Some text was generated from Markov chains that were obtained by taking the min() of input Markov chains, to see what it is like qualitatively. Like intersection, the output is restricted to transitions that only occur in both sources, but using min() was found to be "less harsh at the margins", most likely due to the following fact: the intersection of a 1% chance and a 1% chance is a 0.01% chance, while the min() of a 1% chance and a 1% chance is still a 1% chance.

Extension to Lattices

Now that we have our well-behaved algebraic operations, we can consider the lattice they would form.

One might hesitate to base a lattice on min() and max(), observing that they reduce to a total order (StackExchange), which isn't very interesting. This is true for min() and max() on elements, where min(a, b) is always either a or b, but note that min() and max() on censuses does not have this property. If a and b are censuses then min(a, b) can be different from both a and b. For example, if a is {dog: 1} and b is {cat: 1}, min(a, b) will be the empty census. So we see they will not reduce to a total order here; they remain a partial order, and our lattice retains a structure which is not trivial.

But we do also need these two operations to be idempotent:

max(a, a) = a
min(a, a) = a

which they are, and to adhere to the absorption laws:

max(a, min(a, b)) = a
min(a, max(a, b)) = a

which they do. We can thus form a lattice. And since the operations distribute over one another, as well:

max(a, min(b, c)) = min(max(a, b), max(a, c))
min(a, max(b, c)) = max(min(a, b), max(a, c))

they in fact form a distributive lattice (Wikipedia).

It should be noted that I have in mind no concrete purpose for the lattice that these operations form. It's just kind of cool to show that the set of Markov chains over a particular set of words can be partially ordered, that there is a "bottom" Markov chain (where all the events are empty events), and that several paths from any Markov chain to the "bottom" can be traced by looking at a descending chain (in a different sense!) of "sub-adjacency matrices". None of this was gone into in any detail during NaNoGenMo 2023 but it was on my mind.
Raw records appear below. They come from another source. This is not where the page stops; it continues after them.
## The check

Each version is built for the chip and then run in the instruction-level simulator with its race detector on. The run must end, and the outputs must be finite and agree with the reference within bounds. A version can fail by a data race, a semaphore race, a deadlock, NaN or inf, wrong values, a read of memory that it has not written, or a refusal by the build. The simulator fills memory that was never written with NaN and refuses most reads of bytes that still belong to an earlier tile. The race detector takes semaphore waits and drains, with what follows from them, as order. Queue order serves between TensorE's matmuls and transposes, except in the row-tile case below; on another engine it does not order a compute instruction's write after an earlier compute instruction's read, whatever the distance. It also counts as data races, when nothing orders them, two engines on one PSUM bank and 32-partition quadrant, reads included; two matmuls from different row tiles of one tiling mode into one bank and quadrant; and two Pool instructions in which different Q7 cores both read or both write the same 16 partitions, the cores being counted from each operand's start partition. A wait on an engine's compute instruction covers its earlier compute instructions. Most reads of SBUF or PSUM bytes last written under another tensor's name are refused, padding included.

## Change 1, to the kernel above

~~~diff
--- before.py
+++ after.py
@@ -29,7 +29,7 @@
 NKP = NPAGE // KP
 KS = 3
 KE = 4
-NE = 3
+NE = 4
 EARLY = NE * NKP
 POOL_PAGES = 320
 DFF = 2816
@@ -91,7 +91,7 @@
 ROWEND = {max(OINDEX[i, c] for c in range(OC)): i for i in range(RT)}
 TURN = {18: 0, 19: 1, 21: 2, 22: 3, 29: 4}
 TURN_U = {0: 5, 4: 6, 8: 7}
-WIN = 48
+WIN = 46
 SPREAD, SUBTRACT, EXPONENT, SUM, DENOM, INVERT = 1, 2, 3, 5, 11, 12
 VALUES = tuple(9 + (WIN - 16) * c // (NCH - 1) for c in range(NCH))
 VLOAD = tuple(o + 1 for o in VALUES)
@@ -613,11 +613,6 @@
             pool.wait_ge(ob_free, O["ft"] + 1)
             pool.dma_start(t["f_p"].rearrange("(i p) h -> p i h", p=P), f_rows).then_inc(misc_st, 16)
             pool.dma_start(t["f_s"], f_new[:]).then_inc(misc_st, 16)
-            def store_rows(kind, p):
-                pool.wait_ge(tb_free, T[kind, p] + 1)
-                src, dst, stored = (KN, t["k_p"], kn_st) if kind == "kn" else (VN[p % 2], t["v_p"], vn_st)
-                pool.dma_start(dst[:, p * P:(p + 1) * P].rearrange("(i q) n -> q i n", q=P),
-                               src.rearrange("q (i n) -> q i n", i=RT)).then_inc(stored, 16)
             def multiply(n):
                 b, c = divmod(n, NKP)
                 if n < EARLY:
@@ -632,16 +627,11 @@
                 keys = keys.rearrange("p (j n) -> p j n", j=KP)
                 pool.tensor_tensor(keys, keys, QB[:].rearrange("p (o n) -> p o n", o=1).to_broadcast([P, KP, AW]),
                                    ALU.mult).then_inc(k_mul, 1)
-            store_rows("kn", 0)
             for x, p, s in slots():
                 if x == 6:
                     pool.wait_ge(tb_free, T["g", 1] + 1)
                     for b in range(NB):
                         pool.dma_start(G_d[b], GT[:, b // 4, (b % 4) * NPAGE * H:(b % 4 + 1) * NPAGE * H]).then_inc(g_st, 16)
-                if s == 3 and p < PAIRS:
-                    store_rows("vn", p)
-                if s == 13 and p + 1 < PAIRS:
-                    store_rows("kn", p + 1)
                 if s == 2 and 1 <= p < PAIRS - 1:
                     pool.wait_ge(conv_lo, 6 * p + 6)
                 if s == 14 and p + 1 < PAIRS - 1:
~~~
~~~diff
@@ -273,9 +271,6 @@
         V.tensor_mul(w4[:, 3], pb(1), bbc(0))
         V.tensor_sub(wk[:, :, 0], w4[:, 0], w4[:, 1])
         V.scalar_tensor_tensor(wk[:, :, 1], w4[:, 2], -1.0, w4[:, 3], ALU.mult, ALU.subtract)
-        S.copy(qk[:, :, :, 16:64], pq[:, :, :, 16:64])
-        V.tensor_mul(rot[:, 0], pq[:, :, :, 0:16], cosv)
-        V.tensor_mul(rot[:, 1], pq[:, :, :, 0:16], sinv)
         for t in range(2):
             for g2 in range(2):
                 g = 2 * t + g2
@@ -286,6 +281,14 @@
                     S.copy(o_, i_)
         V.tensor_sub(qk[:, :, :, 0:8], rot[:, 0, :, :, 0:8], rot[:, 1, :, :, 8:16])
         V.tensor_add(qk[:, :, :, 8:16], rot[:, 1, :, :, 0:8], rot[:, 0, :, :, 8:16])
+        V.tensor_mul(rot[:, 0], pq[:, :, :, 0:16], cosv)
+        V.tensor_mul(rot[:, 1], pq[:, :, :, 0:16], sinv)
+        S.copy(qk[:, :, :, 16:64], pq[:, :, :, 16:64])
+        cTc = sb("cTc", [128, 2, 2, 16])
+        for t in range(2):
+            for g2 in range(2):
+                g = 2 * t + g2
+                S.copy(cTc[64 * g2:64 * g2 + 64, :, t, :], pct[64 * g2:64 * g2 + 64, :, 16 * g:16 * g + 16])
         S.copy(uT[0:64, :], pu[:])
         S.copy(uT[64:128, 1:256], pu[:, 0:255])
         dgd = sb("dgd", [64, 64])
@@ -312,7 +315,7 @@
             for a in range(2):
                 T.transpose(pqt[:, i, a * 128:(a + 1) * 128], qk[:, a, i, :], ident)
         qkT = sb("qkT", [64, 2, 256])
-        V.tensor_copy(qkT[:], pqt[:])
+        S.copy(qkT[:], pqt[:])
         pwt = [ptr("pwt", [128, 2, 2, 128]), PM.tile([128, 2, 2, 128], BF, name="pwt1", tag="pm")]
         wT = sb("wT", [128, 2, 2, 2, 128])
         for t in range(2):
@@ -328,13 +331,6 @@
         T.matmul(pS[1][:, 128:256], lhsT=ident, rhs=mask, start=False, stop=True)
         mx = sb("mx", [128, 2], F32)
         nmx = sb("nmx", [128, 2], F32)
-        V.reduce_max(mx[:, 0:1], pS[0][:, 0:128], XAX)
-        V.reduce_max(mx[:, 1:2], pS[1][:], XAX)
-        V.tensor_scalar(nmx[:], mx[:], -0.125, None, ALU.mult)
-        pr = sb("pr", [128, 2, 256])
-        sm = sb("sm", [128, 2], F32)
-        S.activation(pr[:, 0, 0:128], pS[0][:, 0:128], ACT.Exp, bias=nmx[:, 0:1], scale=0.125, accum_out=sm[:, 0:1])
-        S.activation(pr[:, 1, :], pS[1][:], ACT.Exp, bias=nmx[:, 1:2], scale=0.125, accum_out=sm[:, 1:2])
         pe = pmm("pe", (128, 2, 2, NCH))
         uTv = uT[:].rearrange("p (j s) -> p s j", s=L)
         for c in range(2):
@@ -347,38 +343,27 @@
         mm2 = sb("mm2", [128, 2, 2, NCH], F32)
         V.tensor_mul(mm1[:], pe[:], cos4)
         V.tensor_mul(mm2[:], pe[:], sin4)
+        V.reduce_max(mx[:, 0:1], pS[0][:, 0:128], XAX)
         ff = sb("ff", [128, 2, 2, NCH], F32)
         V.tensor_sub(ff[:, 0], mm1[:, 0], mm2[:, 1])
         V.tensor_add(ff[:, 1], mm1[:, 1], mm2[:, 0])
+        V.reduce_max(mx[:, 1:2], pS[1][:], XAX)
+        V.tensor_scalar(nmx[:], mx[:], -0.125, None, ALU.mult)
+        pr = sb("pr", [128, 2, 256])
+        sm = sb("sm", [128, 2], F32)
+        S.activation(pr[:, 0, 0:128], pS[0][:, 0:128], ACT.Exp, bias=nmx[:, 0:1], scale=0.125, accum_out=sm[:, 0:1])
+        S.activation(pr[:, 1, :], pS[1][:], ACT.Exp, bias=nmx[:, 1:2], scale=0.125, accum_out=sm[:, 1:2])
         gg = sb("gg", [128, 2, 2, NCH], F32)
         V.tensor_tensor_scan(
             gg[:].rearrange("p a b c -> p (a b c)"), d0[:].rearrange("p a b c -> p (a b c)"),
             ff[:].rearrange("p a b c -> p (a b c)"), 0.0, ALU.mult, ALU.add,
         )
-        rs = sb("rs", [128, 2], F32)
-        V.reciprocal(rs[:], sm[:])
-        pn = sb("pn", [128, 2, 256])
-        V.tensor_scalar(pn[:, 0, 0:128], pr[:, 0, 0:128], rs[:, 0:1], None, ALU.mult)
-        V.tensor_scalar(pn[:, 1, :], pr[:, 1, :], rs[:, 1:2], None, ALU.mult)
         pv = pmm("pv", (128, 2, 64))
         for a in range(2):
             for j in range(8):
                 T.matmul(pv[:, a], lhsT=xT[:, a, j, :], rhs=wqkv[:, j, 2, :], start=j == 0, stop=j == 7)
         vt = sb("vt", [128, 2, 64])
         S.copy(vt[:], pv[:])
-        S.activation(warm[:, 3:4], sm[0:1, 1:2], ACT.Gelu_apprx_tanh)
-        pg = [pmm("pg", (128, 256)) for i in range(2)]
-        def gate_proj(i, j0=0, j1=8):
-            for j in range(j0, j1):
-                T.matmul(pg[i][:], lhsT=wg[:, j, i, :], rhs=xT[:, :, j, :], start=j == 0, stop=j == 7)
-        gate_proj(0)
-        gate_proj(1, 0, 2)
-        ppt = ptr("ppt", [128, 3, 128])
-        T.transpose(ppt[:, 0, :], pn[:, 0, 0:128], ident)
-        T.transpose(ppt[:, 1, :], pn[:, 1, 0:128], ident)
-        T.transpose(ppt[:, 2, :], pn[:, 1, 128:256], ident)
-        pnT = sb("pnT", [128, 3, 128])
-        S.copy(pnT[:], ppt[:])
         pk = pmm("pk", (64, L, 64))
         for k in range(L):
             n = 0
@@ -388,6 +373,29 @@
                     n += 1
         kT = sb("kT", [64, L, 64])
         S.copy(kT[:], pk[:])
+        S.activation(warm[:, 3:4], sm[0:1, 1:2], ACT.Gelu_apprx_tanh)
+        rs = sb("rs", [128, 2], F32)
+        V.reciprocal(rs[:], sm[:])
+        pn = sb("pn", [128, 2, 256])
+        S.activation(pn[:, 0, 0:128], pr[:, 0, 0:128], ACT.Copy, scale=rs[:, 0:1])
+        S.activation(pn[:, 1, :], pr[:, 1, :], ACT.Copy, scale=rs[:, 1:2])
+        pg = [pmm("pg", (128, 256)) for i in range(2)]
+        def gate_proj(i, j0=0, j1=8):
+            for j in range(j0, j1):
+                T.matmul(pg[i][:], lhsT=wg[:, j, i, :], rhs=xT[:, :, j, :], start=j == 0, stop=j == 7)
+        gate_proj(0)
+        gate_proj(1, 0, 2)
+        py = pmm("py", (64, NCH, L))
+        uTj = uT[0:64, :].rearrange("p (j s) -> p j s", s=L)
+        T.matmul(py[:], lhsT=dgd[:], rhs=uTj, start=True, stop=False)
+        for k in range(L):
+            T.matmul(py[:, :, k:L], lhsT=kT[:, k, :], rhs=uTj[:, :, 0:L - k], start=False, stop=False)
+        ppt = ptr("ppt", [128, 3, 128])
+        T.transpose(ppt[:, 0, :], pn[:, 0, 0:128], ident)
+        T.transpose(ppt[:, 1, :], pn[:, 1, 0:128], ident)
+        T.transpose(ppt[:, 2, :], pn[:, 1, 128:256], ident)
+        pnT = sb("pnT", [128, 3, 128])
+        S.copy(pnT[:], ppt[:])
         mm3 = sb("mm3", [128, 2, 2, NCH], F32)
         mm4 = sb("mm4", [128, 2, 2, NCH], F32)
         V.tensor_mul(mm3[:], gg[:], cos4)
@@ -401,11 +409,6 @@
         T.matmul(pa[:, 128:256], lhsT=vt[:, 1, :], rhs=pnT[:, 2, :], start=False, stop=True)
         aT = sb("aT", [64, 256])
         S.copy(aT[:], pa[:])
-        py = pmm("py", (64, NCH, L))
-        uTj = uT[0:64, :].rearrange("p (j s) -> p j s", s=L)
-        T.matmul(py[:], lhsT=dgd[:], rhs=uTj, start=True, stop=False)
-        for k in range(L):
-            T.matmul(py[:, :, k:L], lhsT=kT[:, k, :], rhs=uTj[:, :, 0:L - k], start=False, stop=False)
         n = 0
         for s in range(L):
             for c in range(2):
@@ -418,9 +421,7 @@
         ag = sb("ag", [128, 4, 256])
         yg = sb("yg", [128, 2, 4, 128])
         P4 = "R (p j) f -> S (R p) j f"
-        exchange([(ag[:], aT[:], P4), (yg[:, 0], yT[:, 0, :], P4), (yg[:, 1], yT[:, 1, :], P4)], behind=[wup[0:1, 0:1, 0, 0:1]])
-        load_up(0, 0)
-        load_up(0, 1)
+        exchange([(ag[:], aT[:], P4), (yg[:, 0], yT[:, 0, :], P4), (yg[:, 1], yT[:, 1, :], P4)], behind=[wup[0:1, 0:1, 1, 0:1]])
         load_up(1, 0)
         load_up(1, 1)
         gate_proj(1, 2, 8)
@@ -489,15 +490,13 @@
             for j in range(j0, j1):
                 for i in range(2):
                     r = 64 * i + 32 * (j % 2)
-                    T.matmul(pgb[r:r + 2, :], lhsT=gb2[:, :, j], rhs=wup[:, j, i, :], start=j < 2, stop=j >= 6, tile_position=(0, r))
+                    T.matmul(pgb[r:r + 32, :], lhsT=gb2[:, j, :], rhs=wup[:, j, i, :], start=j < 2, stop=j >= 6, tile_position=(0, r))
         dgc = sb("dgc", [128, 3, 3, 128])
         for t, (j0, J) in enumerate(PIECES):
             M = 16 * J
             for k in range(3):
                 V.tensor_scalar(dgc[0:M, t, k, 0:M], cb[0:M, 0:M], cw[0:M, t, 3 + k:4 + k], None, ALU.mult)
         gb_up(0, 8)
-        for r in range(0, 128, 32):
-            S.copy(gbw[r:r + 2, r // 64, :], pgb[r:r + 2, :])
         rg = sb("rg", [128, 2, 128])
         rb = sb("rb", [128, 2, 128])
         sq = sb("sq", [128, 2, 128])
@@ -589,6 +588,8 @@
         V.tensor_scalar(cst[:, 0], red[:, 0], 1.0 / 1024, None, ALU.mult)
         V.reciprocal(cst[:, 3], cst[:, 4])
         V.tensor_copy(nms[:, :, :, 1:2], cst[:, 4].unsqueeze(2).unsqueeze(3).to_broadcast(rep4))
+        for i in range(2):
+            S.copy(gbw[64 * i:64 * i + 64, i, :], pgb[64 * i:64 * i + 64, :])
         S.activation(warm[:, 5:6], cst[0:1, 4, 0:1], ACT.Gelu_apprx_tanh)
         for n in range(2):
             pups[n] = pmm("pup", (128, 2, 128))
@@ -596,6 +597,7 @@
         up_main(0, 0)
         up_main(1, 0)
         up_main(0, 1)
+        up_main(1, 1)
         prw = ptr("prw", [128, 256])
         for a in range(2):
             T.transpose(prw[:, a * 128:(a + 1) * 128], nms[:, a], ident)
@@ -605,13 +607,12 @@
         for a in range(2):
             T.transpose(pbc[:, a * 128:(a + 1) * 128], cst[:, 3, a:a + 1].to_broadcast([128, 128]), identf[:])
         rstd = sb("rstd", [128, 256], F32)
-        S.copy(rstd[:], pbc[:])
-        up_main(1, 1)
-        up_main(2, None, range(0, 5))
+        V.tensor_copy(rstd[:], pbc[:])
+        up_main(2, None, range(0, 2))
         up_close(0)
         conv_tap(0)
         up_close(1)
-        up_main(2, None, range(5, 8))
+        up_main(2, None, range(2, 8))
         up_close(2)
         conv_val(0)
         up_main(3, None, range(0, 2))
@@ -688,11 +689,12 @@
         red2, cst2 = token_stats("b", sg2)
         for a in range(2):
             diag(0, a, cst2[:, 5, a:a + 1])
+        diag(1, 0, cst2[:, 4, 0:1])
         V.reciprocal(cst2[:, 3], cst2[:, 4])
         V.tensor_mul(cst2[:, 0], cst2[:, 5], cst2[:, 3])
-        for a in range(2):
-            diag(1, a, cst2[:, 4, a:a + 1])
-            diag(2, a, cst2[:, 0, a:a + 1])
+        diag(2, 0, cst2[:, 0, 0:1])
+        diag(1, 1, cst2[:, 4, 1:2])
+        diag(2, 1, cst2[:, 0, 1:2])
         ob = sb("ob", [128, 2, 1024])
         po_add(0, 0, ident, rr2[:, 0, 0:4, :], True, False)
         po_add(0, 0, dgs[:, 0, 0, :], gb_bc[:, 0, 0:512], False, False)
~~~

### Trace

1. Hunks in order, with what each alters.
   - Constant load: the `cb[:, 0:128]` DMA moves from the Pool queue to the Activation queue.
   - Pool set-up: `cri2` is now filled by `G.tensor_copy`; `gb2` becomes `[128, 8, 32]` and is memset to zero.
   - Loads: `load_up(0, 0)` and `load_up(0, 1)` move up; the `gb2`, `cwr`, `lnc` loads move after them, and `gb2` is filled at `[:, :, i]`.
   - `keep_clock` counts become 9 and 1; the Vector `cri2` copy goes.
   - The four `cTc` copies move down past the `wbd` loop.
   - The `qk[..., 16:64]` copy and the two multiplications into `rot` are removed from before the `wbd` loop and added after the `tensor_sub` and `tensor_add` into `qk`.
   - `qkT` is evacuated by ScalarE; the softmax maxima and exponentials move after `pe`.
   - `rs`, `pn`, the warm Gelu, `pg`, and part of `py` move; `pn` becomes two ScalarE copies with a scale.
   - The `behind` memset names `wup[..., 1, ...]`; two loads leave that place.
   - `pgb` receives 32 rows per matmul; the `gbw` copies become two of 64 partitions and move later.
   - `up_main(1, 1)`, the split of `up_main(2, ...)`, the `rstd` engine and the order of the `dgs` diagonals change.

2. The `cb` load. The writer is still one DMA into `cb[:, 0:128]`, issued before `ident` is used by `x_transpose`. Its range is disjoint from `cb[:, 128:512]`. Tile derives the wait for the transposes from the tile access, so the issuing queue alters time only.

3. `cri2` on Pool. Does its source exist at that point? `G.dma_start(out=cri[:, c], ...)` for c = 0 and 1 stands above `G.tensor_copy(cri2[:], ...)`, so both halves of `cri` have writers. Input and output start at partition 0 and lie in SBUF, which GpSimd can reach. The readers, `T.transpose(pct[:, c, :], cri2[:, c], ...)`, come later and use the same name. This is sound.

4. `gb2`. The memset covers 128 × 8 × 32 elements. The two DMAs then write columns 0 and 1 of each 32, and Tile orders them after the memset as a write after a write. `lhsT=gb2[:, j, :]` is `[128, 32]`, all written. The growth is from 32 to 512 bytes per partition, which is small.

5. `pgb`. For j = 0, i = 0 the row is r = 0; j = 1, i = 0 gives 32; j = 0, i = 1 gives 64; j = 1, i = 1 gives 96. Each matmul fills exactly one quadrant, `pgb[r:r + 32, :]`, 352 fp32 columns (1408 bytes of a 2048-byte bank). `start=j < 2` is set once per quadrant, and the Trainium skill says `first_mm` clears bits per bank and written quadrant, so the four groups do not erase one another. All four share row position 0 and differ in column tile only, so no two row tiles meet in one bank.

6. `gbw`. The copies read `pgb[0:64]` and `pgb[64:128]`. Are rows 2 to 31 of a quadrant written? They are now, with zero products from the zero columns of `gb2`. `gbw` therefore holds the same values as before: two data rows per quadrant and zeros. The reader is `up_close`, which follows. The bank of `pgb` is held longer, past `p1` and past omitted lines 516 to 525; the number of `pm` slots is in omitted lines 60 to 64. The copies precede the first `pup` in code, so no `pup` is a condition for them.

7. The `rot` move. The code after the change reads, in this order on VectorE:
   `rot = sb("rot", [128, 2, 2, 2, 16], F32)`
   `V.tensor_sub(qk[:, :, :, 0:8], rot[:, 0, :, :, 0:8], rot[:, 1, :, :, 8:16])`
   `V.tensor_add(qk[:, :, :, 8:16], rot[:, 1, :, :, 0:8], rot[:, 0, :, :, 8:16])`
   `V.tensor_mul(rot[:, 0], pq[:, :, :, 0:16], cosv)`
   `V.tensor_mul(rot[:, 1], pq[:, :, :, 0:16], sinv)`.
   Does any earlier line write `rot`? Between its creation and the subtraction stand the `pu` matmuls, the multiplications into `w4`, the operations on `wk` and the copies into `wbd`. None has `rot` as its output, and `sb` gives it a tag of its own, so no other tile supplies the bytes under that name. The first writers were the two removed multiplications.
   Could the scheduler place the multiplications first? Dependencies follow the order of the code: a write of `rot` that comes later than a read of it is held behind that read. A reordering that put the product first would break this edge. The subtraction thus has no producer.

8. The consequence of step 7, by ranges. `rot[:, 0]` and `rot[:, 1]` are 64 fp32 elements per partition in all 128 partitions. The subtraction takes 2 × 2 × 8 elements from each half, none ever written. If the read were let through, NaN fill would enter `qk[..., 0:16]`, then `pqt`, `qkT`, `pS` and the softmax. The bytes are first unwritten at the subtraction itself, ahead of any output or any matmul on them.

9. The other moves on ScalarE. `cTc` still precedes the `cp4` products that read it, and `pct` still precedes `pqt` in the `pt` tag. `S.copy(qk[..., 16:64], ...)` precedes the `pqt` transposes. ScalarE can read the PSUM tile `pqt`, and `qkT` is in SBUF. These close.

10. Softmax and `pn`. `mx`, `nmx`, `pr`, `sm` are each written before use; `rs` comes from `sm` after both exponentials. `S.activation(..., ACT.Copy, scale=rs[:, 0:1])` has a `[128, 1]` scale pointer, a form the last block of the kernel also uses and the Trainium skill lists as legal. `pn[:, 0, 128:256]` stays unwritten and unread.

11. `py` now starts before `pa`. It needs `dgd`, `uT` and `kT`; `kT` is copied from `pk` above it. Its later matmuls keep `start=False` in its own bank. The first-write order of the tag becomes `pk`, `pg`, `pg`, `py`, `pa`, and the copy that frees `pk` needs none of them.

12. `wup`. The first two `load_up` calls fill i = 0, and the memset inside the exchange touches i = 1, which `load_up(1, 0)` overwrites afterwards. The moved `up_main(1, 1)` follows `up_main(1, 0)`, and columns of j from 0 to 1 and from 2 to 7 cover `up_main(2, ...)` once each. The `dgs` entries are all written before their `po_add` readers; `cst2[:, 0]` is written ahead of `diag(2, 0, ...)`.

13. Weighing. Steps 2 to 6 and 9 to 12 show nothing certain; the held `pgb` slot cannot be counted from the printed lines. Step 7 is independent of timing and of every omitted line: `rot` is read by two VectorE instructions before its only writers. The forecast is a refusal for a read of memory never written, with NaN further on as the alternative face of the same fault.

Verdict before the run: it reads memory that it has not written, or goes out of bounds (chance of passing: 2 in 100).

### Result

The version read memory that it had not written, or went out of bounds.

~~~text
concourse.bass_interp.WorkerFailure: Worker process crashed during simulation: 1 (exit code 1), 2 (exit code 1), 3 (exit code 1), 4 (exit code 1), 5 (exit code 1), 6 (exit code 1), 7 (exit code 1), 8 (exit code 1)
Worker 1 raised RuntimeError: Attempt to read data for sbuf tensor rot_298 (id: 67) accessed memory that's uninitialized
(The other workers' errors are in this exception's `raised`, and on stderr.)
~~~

Also on my mind was this question: Every Boolean algebra (Wikipedia) is a distributive lattice, so could we extend this distributive lattice somehow to a Boolean algebra? The answer is yes, but perhaps it would be a step too far. The values in our adjacency matrices don't have any bounds on them; given an adjacency matrix, one can always form a "bigger" adjacency matrix simply by, say, multiplying all the counts by 2. A Boolean algebra, however, does need to have a top element, and in order to get that we would need to impose some kind of bound to the counts, and any bound we impose would be arbitrary. (Although considering the origins of this project, a bound of 50,000 might be considered reasonable, or at least aesthetically fitting.)

If we were to take that arbitrary step though, we would get a Boolean algebra, and with it, the ability to take the complement of an adjacency matrix — and then generate text from the Markov chain derived from that and see what it is like. Any transition which is impossible in a Markov chain would be as likely as possible in its complement; however, there are many such transitions, so their complements would all have equal probability, so I don't imagine the end result to be particularly interesting.